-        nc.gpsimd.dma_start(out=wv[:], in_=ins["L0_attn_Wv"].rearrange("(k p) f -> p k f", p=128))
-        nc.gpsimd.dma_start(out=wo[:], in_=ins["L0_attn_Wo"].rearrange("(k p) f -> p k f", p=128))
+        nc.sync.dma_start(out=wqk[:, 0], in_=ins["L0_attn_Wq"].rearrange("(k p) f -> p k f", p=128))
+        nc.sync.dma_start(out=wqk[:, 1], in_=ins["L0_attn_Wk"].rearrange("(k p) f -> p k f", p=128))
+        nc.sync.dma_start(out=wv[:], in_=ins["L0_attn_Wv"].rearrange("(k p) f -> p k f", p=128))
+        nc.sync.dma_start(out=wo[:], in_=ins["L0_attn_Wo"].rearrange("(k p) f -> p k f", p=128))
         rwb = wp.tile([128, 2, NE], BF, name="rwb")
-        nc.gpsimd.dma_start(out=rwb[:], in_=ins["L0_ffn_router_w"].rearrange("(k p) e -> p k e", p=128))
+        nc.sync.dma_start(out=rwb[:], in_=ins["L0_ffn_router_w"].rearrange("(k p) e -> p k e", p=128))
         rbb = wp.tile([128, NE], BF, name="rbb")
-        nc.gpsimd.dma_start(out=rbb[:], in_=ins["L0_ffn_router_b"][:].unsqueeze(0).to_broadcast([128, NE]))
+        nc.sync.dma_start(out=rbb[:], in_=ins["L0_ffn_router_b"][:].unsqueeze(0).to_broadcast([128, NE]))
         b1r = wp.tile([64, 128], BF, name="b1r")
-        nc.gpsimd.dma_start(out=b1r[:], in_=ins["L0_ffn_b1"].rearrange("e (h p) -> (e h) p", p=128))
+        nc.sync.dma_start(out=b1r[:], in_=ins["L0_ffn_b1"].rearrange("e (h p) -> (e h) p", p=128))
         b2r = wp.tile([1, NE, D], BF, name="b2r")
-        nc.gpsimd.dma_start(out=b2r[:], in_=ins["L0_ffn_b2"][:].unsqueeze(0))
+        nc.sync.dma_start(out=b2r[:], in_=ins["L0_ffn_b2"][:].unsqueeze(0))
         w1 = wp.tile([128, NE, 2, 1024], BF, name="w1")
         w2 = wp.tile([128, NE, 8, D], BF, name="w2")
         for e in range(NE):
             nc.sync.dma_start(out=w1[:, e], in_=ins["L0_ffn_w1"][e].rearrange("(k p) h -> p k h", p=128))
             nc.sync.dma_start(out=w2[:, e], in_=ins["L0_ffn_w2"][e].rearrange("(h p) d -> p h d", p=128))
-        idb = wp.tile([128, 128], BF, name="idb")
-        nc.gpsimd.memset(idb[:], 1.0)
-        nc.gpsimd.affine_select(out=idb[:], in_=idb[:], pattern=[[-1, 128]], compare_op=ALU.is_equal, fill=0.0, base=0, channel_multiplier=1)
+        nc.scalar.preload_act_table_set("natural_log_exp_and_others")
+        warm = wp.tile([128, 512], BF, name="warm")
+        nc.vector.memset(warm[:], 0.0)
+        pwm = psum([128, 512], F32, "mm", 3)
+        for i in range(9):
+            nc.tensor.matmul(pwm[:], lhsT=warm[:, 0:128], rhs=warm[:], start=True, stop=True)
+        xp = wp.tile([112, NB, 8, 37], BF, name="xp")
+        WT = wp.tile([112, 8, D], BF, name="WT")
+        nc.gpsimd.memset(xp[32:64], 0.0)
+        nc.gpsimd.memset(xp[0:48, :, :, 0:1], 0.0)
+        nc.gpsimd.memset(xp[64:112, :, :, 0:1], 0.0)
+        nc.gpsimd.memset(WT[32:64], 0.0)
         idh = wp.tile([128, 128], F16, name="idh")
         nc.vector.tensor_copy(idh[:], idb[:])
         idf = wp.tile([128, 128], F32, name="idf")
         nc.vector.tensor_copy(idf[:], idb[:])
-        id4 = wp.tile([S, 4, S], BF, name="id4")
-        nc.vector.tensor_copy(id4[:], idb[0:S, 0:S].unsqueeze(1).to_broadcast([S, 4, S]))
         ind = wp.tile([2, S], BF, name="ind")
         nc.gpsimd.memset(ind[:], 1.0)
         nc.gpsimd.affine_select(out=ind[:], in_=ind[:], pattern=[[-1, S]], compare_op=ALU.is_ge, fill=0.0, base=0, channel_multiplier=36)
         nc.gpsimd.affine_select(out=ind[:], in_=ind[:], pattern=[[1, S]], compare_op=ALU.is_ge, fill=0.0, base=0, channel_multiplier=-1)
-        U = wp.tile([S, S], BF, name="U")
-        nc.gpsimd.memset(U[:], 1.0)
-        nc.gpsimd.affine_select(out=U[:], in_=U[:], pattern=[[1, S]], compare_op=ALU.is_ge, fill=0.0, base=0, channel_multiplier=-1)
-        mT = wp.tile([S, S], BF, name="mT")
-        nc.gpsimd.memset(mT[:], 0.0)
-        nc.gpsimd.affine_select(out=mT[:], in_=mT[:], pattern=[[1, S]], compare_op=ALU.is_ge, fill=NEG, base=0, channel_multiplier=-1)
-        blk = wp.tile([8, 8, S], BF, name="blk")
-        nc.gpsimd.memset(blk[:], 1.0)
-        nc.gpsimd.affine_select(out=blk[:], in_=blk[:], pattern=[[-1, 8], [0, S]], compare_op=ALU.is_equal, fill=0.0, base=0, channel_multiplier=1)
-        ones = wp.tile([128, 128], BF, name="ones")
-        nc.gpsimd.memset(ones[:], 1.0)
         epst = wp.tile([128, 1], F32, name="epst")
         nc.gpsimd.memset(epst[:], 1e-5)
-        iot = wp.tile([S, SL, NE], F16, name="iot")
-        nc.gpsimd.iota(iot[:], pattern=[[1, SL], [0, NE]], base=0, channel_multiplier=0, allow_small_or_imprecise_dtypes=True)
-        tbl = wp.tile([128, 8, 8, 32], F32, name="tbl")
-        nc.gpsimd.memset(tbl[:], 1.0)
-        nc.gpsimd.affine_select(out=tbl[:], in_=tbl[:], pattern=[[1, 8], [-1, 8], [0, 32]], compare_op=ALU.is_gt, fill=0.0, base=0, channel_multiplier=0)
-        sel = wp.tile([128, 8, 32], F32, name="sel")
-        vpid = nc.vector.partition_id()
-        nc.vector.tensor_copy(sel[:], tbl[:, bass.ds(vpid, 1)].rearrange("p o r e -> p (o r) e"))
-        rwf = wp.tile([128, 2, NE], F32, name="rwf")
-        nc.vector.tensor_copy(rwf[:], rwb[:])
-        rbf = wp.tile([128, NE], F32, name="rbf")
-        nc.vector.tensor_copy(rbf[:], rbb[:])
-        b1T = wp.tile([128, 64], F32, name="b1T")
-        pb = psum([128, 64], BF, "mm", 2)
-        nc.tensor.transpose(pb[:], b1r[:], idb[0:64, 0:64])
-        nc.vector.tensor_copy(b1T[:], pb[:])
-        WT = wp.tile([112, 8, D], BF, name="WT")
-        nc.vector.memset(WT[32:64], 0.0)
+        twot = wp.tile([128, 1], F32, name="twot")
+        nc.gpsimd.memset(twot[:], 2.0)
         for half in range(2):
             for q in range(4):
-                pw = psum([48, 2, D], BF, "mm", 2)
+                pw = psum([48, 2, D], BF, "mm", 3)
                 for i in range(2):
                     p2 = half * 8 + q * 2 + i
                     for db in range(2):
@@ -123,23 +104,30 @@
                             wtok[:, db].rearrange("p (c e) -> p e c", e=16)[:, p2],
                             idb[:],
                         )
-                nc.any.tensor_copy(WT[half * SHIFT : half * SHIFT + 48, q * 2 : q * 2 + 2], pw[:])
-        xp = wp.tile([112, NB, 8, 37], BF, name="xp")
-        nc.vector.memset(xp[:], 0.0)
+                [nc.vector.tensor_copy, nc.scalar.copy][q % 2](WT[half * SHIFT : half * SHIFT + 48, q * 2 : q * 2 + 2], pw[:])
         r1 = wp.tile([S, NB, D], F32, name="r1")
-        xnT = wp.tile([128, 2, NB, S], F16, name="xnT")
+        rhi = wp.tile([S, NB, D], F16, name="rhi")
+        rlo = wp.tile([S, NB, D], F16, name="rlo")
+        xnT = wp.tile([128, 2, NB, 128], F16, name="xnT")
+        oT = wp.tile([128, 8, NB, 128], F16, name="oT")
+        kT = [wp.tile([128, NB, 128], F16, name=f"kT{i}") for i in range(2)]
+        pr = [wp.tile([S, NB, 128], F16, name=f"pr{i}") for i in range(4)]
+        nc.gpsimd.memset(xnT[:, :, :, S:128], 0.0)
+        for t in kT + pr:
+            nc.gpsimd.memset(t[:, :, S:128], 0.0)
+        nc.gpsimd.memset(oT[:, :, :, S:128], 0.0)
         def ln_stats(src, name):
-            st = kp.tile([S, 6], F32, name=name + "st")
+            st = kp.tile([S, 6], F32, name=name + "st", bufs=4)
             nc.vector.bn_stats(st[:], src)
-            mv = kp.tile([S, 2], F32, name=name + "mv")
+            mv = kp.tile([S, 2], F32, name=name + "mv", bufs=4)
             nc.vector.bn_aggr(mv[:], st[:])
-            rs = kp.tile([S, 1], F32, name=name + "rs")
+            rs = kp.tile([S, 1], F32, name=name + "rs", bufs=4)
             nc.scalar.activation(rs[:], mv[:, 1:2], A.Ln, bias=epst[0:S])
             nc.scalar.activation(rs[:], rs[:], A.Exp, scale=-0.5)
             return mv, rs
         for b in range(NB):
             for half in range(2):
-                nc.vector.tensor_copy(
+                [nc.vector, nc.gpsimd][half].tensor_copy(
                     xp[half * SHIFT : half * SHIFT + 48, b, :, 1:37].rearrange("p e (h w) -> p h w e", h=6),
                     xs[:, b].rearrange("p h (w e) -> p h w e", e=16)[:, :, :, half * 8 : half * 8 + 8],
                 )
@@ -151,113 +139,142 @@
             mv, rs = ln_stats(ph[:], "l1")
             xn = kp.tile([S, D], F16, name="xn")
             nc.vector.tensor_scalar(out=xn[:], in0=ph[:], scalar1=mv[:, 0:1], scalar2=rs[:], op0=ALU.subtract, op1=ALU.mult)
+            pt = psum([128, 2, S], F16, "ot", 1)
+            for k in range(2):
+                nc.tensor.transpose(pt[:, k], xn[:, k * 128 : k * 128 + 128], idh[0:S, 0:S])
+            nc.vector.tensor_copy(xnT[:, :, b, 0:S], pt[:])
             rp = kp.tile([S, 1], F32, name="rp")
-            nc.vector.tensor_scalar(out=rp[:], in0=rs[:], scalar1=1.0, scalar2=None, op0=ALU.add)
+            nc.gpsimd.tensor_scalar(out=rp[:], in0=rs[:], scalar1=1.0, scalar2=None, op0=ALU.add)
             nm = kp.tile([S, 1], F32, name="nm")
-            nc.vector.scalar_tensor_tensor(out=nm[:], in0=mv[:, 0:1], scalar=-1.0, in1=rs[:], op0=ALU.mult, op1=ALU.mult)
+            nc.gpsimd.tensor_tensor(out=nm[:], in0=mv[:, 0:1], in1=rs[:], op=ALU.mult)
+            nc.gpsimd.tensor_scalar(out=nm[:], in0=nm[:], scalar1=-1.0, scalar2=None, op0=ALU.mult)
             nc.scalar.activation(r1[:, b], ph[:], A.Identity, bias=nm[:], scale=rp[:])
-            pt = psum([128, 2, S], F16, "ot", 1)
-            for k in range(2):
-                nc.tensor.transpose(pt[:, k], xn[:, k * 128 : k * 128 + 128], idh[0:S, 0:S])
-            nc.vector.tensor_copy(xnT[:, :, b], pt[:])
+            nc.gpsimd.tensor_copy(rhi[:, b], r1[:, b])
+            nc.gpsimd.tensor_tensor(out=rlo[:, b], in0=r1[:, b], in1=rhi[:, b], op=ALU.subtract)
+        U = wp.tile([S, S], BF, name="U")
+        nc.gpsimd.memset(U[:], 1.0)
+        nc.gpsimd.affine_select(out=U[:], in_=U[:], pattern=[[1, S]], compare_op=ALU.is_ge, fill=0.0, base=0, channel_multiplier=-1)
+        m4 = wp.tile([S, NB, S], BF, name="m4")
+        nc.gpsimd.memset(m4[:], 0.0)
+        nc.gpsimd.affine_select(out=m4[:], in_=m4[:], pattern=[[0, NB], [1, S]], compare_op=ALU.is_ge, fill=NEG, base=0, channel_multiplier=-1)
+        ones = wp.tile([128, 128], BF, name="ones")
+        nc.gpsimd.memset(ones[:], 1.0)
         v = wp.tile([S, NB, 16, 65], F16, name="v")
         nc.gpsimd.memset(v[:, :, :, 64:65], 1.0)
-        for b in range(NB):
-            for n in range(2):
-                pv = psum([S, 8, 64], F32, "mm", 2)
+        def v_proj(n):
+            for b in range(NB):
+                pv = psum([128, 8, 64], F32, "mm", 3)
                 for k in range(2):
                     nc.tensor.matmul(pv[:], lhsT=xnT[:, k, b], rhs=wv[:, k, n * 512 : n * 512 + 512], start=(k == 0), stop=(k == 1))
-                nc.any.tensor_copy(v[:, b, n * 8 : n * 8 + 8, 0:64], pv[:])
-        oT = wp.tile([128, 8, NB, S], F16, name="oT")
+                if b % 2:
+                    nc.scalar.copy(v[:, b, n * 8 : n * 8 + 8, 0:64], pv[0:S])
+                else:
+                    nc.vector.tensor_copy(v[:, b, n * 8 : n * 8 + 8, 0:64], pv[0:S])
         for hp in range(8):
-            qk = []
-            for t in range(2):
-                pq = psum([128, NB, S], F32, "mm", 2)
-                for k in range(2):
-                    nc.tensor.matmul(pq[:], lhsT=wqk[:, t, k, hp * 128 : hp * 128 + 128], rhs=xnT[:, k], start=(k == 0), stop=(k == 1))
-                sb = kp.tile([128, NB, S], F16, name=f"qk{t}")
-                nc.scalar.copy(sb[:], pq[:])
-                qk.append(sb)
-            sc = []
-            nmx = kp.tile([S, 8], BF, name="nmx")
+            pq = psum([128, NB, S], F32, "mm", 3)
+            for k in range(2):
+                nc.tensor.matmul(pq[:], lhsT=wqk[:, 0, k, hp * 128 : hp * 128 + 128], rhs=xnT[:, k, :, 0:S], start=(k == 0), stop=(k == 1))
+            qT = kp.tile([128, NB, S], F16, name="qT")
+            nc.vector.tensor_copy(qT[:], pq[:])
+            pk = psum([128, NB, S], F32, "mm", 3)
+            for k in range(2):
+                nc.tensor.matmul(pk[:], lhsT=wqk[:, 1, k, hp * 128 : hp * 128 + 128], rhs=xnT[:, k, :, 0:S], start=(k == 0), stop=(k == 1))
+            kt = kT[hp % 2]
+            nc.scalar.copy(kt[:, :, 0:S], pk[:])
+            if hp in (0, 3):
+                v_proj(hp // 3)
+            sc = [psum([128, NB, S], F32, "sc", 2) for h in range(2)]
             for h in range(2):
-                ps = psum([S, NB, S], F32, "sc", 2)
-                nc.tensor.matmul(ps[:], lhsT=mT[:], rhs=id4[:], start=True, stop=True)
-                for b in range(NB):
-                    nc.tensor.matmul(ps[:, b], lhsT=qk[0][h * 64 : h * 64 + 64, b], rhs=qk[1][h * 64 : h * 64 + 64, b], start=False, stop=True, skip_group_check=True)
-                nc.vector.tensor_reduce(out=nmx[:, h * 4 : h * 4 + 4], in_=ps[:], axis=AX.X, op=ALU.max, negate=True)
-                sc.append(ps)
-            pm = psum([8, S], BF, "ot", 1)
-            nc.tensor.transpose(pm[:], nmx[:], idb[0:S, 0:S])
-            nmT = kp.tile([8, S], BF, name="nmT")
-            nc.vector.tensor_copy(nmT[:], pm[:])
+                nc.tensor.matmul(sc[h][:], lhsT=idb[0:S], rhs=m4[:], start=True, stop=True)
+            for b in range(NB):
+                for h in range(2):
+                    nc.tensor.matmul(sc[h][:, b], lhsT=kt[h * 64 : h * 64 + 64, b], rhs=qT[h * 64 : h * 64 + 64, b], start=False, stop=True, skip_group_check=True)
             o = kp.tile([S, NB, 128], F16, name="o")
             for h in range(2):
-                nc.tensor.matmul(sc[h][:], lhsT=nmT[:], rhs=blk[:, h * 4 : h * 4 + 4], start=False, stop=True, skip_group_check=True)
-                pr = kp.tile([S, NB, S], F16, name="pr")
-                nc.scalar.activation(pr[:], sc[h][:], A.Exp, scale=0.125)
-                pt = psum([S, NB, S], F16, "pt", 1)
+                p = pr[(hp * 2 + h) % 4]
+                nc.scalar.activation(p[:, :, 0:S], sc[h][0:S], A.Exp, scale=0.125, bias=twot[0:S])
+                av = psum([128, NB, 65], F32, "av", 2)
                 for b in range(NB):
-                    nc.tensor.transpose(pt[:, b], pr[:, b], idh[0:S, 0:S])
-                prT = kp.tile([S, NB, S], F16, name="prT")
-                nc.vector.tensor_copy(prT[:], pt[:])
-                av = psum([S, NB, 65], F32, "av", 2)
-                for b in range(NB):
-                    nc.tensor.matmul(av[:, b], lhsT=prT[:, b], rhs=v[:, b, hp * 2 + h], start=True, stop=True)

◆ ◆ ◆

If a line in the records contains the string "ones", copy it out.

> Answer to the problem
-        ones = wp.tile([128, 128], BF, name="ones")
-        nc.gpsimd.memset(ones[:], 1.0)
+        ones = wp.tile([128, 128], BF, name="ones")
+        nc.gpsimd.memset(ones[:], 1.0)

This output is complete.